The male sex is remarkable for the higher development of the muscular system, with a corresponding strength of frame; for the stronger impulses of the animal passions, and for a greater endowment of the reasoning faculty. These respectively bring with them a liability to suffer from diseases of the muscles, limbs. joints, heart, and great vessels; from the evils contingent on undue indulgence of passion or appetite; and from disorders of the brain and its intellectual functions.
In the female sex, the predominant bodily functions are the nutritive and the sensitive; while the perceptive and instinctive faculties and moral emotions preponderate in the mind. Hence the greater proneness of females to changes in flesh and blood; to disordered sensation, spasms, convulsive and other affections of the spinal system; and to the direct and indirect consequences of the indulgence or thwarting of instinctive and moral feelings.

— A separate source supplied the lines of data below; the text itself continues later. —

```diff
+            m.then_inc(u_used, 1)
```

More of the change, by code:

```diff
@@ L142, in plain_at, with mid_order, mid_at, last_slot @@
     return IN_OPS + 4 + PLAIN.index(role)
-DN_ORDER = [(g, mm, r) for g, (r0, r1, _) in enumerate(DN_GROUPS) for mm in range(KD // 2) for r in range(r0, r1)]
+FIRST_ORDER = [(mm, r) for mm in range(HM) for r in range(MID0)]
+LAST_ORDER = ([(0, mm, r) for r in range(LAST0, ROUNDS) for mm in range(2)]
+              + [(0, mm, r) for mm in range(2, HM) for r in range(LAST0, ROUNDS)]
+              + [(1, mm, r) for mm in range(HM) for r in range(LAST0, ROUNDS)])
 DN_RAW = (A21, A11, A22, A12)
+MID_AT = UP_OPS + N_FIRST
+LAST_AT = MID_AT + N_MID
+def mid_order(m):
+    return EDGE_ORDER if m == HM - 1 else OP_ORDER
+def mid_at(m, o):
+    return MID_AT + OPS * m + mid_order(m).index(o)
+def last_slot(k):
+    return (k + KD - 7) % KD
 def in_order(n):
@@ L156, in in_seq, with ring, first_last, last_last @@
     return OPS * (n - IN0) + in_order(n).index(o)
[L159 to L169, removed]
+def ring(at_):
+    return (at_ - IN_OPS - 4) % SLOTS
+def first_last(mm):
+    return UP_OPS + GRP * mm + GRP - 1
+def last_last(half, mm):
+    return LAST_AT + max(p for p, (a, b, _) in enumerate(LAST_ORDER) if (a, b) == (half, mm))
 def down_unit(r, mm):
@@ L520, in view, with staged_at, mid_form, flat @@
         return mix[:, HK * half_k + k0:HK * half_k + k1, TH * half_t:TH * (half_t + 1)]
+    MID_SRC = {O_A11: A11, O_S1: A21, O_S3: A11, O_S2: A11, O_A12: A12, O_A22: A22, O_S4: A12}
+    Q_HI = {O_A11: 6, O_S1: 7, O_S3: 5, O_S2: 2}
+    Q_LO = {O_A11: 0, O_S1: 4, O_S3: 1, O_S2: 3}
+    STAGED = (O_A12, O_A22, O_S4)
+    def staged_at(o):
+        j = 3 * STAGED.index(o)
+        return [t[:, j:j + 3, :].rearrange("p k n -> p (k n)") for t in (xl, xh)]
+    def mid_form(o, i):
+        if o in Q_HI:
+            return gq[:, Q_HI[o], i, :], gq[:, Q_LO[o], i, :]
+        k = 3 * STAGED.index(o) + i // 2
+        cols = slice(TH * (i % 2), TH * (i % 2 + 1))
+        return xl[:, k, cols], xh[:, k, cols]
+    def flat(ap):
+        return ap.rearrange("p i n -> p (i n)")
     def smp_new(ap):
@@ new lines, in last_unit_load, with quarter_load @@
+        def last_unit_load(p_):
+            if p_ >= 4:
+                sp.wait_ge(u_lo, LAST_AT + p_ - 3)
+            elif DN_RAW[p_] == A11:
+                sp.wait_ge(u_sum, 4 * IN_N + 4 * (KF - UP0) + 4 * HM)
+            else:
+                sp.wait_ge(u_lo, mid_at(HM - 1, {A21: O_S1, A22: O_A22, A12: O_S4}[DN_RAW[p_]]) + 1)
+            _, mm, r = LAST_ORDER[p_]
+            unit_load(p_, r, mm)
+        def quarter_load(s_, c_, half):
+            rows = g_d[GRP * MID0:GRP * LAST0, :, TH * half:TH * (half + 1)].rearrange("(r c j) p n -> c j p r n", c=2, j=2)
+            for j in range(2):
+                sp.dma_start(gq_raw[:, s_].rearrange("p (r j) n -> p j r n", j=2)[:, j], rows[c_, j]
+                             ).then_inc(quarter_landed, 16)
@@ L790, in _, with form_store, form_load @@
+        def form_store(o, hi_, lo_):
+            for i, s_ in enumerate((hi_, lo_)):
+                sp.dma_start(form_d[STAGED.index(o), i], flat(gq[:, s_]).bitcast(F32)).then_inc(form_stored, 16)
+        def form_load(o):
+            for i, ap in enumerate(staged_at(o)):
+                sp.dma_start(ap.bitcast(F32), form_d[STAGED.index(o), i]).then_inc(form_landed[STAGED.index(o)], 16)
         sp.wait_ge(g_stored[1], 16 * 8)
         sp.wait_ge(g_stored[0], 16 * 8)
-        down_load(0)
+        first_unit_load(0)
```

Occupation comprises many circumstances already noticed under the heads of predisposing influences. Thus sedentary occupations include want of exercise, and sometimes impure air; laborious employments operate as excessive exertion; other occupations may predispose to disease by the continued exposure to heat or cold which they occasion. Some employments require constrained postures, which, if insufficient to induce, may yet promote the occurrence of disease; thus engravers and watchmakers are liable to affections of the head from holding the head low; shoemakers and tailors are subject to disorders of the stomach from their stooping forward at their work. In many other instances, occupations induce disease rather by exposing the individuals to the exciting causes, than by inducing a pre-disposition; but, the very circumstances which, in great intensity, sufficed to excite disease, in a lower degree may only induce a disposition to derangement. Thus the slow introduction of lead into the system, occurring in the occupations of painting, plumbing, card-enamelling and printing, may not cause colic until cold or irregularity of diet becomes an additional or exciting cause. The same remarks will apply to dry-grinding, needle-pointing, leather-dressing and other unhealthy occupations. An important element in the influence which employments have in causing disease, is the time during which they are pursued; thus, an occupation not in itself unhealthy, may become so when continued too many hours in the day; and a work which is attended with risk, may be often safely undertaken for short periods with a due amount of relaxation or diversion to another pursuit. By attention to this point, the injurious influences of occupations may be much lessened.